Os agentes gêmeos! Futago Ryu

Mais uma vez você era atraída para o campo de batalha, dessa vez os inimigos estavam em menor quantidade, mesmo assim isso não significava nada, já que um deles poderia valer por todo o bando pirata que estavam servindo como seus subordinados, suas lutas contra o Doutrinador e contra a Roseira lhe provaram isso, os agentes não podiam ser subestimados, já ciente disso sua arma rapidamente foi preparada, a luta seria inevitável, se estavam bloqueando a saída era porque não queriam que saísse daquele local, a expressão de surpresa no seu rosto aos poucos saiu, aparecer subitamente em um local é uma arte, raras são as pessoas com passadas tão suaves, e aparentemente ambos tinham esse dom, e mais uma vez aquele prédio iria hospedar uma batalha, curiosamente a biblioteca está cumprindo melhor o papel de palco de batalha do que o de ser uma biblioteca propriamente dita.

A frase antes dita por Jeremy agora ecoava em sua cabeça, seus olhos fitavam os possíveis inimigos, que nem mesmo mostraram sinais de que iriam recuar, na realidade desde que apareceram eles nem mesmo se moveram, pareciam mais duas estátuas, estáticos e sérios, eles só esperavam o estopim da batalha, ou então algum sinal de hostilidade, o estalo de sua foice batendo no chão fez ambos os homens fixarem melhor os pés no chão, eles pretendiam avançar, mas ao ver que nenhum movimento fora feito nenhum deles tomou o primeiro movimento, seus rostos estavam limpos e serenos, sem expressão alguma, como se estivessem com máscaras de porcelana.

- Acabar com nosso chefe? - Começou o loiro.

- Idiotice. - Terminou o moreno. - O bibliotecário está com eles.

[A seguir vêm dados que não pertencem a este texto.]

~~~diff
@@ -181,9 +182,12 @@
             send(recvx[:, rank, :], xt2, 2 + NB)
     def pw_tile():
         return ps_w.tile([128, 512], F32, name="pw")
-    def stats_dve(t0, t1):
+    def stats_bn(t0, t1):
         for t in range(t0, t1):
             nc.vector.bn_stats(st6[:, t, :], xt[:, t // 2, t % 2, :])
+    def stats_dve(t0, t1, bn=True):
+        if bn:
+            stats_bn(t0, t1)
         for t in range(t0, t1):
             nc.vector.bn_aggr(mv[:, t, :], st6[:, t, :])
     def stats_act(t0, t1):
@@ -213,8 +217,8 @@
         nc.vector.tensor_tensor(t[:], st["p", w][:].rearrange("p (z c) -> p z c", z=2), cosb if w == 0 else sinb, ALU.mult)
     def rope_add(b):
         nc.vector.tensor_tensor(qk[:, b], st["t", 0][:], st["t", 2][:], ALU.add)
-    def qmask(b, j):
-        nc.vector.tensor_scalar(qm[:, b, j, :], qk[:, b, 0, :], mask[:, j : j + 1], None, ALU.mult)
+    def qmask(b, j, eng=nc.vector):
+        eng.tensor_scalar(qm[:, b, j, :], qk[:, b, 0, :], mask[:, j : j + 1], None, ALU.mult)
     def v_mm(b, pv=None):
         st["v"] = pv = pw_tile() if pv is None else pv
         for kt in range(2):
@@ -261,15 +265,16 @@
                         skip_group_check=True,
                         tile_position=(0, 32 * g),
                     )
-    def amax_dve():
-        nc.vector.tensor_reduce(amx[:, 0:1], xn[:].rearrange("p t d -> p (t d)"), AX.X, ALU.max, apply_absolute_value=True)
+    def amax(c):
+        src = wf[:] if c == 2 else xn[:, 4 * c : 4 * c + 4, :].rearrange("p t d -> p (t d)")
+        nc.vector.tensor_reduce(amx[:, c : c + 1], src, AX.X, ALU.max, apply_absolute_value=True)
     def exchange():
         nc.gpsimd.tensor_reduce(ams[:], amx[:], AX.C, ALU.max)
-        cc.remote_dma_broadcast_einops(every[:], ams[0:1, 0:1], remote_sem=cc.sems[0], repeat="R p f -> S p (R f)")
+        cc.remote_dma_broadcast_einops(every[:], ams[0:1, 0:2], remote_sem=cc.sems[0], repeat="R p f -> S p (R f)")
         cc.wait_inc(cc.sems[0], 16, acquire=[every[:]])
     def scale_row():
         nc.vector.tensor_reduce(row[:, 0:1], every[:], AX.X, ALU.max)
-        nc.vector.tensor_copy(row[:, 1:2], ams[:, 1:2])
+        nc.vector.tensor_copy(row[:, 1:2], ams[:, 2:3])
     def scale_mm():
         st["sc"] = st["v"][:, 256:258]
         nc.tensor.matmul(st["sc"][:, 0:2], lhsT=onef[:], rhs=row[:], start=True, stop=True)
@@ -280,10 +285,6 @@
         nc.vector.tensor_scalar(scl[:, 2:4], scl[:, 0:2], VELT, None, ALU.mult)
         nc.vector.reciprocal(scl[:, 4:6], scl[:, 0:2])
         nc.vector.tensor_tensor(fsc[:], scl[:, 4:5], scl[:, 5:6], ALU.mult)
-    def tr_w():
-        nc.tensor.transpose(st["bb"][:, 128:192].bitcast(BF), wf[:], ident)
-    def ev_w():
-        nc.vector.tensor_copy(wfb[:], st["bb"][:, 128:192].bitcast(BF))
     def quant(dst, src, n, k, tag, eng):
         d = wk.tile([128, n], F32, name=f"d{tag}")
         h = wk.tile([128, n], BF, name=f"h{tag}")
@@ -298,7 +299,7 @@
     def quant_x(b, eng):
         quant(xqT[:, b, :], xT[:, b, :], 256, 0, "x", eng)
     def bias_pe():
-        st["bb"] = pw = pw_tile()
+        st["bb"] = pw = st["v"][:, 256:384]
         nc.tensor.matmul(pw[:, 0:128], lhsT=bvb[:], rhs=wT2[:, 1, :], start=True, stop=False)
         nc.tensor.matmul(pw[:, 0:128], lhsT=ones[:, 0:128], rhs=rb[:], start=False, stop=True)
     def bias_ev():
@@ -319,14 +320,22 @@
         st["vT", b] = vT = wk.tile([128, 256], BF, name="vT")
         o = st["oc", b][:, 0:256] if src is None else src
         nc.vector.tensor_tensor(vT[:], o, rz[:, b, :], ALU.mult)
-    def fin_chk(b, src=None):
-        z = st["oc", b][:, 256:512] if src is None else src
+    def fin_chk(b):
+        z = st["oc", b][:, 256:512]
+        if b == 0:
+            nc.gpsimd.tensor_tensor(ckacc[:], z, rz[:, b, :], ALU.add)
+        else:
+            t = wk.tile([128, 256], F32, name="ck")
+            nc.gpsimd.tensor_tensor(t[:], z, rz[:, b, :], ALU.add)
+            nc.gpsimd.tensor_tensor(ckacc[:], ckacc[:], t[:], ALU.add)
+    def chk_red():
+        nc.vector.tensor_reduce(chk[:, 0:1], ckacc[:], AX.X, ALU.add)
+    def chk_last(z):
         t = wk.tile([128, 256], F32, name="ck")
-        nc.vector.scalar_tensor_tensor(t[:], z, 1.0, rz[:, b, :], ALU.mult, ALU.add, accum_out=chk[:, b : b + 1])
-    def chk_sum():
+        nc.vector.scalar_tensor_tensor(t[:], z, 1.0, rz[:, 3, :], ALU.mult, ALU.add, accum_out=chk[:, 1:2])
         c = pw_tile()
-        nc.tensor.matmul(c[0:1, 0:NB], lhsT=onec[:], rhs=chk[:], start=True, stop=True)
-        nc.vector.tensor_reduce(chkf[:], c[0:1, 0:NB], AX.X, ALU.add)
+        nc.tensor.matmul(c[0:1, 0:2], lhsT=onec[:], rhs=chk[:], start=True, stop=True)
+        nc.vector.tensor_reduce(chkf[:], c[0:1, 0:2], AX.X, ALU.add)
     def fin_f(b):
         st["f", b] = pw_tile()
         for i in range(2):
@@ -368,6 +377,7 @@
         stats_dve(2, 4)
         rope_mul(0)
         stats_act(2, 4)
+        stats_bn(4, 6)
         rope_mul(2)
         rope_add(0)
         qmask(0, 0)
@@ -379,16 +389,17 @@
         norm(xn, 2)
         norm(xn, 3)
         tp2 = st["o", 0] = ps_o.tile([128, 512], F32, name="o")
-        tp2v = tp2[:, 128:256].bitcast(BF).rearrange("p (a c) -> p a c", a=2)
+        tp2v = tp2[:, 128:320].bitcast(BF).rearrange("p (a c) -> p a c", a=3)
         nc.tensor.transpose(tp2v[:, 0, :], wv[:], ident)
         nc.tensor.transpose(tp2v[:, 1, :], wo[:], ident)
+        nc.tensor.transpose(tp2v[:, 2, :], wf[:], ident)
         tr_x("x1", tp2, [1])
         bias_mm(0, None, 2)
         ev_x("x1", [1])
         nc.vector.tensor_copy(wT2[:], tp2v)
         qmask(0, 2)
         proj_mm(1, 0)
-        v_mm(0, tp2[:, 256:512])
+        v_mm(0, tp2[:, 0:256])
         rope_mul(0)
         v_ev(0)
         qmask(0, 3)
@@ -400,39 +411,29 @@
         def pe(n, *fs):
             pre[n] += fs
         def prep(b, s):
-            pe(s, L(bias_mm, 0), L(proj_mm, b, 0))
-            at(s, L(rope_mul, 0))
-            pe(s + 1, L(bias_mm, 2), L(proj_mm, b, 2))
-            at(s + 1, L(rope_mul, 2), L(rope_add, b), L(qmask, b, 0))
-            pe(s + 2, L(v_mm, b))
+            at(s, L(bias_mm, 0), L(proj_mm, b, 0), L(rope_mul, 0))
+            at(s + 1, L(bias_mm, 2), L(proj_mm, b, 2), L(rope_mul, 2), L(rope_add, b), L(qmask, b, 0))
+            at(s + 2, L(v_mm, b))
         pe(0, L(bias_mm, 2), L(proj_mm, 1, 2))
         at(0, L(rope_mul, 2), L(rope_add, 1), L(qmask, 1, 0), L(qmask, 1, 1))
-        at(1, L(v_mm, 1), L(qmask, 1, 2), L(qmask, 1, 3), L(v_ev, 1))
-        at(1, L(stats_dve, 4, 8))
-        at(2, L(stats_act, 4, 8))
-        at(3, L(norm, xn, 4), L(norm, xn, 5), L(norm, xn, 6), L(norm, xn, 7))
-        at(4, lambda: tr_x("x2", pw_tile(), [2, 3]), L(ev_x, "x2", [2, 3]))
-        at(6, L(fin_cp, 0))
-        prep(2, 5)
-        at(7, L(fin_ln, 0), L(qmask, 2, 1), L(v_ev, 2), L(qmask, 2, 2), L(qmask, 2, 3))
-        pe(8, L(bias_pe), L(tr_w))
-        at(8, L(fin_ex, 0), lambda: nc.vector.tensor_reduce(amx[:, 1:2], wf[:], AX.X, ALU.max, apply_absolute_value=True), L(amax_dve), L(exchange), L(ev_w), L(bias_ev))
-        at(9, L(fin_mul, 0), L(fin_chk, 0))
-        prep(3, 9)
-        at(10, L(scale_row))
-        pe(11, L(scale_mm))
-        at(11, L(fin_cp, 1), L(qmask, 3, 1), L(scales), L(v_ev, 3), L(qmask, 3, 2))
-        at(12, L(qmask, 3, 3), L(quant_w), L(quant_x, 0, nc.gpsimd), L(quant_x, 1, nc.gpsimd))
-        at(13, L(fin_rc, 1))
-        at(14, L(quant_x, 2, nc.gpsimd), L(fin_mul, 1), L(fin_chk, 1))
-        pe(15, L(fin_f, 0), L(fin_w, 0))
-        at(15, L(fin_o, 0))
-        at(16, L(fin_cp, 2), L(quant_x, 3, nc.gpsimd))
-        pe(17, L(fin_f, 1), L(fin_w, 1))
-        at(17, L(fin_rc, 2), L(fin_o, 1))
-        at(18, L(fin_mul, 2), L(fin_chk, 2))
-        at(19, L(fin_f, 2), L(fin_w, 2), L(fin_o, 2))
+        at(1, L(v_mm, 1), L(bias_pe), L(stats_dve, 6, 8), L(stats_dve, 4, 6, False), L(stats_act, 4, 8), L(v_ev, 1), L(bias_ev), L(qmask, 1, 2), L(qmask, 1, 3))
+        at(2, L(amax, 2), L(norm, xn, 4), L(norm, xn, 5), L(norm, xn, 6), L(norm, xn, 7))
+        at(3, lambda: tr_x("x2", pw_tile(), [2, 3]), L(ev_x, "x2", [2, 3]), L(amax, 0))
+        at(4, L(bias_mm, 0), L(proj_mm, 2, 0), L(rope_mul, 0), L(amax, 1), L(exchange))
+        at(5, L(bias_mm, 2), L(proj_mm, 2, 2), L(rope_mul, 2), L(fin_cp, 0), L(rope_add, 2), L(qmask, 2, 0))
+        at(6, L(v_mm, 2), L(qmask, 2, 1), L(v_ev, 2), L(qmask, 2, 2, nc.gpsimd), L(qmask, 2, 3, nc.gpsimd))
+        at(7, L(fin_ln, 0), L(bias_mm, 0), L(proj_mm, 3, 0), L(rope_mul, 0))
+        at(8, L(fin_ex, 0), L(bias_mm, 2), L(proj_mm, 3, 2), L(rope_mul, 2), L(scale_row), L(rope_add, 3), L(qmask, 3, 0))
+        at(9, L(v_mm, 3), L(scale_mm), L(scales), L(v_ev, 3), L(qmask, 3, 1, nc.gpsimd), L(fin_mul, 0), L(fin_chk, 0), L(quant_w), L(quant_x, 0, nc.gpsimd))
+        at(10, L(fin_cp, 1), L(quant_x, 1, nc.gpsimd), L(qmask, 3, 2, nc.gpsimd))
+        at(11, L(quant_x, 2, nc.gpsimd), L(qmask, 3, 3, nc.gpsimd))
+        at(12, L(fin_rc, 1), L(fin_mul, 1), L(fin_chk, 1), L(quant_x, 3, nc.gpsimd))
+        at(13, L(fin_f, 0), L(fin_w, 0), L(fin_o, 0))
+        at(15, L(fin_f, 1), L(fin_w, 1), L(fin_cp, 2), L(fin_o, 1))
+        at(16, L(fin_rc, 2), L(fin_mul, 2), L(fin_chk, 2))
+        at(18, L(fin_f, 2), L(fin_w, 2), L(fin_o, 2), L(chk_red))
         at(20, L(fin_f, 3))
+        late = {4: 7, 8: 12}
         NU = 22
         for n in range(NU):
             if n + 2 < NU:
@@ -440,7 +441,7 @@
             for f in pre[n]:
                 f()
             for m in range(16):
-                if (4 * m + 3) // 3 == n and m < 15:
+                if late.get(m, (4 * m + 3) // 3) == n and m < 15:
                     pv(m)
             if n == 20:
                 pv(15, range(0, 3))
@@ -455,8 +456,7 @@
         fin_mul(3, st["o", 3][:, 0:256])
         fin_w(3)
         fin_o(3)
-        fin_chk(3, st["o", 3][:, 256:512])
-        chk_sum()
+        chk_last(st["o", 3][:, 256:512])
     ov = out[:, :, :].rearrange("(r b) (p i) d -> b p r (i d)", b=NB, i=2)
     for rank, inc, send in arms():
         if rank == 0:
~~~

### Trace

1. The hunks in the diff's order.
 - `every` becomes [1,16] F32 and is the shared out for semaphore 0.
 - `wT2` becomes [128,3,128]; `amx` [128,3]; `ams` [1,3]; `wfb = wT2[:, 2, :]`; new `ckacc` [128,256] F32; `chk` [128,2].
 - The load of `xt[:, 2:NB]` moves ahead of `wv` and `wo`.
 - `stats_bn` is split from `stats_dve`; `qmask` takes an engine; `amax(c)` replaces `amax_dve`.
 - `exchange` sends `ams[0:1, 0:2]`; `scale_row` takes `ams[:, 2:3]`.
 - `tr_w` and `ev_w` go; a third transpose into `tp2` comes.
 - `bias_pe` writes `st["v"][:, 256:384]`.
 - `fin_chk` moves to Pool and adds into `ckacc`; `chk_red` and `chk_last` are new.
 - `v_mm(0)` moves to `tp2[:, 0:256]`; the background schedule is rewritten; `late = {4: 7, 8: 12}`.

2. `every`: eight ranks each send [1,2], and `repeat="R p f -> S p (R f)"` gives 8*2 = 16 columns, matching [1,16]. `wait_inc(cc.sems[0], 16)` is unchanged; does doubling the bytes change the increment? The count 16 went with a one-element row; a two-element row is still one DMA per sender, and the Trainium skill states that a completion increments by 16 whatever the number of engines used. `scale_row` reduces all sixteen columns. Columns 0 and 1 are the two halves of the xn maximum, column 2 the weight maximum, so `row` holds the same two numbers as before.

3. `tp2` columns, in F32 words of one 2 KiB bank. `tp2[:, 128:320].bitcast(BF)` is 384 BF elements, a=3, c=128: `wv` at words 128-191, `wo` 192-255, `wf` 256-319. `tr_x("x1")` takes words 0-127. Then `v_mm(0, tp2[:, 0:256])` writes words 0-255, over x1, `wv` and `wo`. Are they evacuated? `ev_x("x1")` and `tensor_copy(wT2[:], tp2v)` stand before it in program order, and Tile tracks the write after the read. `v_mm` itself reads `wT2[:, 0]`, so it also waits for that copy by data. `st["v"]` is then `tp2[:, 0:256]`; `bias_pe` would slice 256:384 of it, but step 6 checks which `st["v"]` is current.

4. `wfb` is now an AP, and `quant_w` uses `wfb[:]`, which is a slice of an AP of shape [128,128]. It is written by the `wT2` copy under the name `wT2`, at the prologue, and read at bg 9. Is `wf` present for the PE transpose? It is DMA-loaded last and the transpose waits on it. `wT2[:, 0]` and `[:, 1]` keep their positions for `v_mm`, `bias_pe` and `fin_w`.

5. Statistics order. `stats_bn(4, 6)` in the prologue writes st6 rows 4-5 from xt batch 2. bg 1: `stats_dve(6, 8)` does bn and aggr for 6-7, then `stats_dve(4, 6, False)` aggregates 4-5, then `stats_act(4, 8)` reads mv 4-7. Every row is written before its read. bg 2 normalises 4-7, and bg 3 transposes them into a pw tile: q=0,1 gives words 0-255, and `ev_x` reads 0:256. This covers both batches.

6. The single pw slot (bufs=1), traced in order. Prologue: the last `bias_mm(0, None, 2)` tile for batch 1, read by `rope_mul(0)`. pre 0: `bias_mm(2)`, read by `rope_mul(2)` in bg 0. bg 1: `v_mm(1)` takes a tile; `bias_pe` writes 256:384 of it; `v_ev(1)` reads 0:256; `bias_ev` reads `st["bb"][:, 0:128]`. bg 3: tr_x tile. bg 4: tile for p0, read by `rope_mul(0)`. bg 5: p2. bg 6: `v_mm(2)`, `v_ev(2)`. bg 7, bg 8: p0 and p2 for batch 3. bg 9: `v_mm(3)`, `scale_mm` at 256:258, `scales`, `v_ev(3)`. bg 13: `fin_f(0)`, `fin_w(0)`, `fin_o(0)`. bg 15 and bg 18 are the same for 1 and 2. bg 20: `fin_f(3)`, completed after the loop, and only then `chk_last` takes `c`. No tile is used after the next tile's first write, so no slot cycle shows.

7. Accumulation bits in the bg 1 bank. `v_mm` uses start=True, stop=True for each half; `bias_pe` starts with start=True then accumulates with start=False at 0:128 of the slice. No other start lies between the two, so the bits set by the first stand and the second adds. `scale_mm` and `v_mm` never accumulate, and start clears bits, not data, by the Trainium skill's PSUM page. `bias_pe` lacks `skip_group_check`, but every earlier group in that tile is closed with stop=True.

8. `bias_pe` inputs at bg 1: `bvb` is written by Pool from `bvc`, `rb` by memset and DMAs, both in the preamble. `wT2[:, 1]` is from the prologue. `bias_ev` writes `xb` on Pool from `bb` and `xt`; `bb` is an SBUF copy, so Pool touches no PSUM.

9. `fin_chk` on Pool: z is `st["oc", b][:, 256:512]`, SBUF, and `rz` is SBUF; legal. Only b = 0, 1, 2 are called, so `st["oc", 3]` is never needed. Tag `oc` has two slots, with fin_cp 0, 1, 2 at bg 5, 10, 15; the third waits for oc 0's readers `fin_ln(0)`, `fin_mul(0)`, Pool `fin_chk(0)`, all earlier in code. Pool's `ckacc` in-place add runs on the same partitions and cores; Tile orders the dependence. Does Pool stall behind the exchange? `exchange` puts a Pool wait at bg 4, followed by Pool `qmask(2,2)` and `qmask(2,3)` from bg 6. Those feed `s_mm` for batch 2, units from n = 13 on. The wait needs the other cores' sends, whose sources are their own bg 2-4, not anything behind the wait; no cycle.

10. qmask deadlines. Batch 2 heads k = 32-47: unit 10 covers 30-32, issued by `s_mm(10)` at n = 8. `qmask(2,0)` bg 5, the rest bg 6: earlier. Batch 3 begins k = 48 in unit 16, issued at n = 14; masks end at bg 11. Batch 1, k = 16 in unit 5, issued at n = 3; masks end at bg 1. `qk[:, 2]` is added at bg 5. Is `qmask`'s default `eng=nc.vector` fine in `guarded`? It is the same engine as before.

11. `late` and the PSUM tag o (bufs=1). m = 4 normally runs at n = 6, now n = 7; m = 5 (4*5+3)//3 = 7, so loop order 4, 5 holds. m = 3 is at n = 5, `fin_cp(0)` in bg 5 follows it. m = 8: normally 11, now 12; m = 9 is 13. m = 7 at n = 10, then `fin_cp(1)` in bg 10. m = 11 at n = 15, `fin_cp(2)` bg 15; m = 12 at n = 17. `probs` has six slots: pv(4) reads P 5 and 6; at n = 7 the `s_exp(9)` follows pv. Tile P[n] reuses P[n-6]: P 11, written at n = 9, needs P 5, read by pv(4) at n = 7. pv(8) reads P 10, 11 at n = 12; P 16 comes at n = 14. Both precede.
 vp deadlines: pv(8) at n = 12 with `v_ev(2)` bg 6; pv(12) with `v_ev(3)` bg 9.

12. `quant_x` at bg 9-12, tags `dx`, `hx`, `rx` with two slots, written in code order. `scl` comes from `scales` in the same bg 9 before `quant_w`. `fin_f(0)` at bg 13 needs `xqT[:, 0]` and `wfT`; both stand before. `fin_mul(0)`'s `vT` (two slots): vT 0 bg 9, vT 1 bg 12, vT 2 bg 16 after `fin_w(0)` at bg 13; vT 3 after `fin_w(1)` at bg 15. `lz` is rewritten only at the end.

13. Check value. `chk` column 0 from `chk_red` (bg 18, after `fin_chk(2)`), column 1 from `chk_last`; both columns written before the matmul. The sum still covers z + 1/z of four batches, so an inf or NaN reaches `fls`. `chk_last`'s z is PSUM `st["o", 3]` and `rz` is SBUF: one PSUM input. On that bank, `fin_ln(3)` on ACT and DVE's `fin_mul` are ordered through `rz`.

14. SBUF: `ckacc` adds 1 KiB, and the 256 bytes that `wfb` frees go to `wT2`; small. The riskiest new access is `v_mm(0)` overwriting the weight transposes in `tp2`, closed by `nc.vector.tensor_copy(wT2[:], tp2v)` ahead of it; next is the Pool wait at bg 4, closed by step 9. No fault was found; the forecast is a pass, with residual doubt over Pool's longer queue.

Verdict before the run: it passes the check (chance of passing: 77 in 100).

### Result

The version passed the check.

- O interrogatório deve ter começado.

O restante de sua frase fez ambos os jovens se encararem por poucos segundos, mas logo os olhos dos dois voltou a focar-se em vocês.
- Rainha dos piratas...

- Uma ótima rival para os futuros melhores agentes. - Uma pausa deu ao loiro tempo para pensar em suas próximas palavras. - Jerome Jazz foi só outro pirata.

- Os segredos dele que importam.

Ambos abriram um sorriso um tanto quanto sádico, talvez fosse a intenção deles, suas pernas tremularam ao encarar os dois agentes sorrindo, era como se estivessem tentando a intimidar, e funcionou, ainda mais quando eles falaram de maneira uníssona.
- Conhecimento pode matar, senhorita Ria.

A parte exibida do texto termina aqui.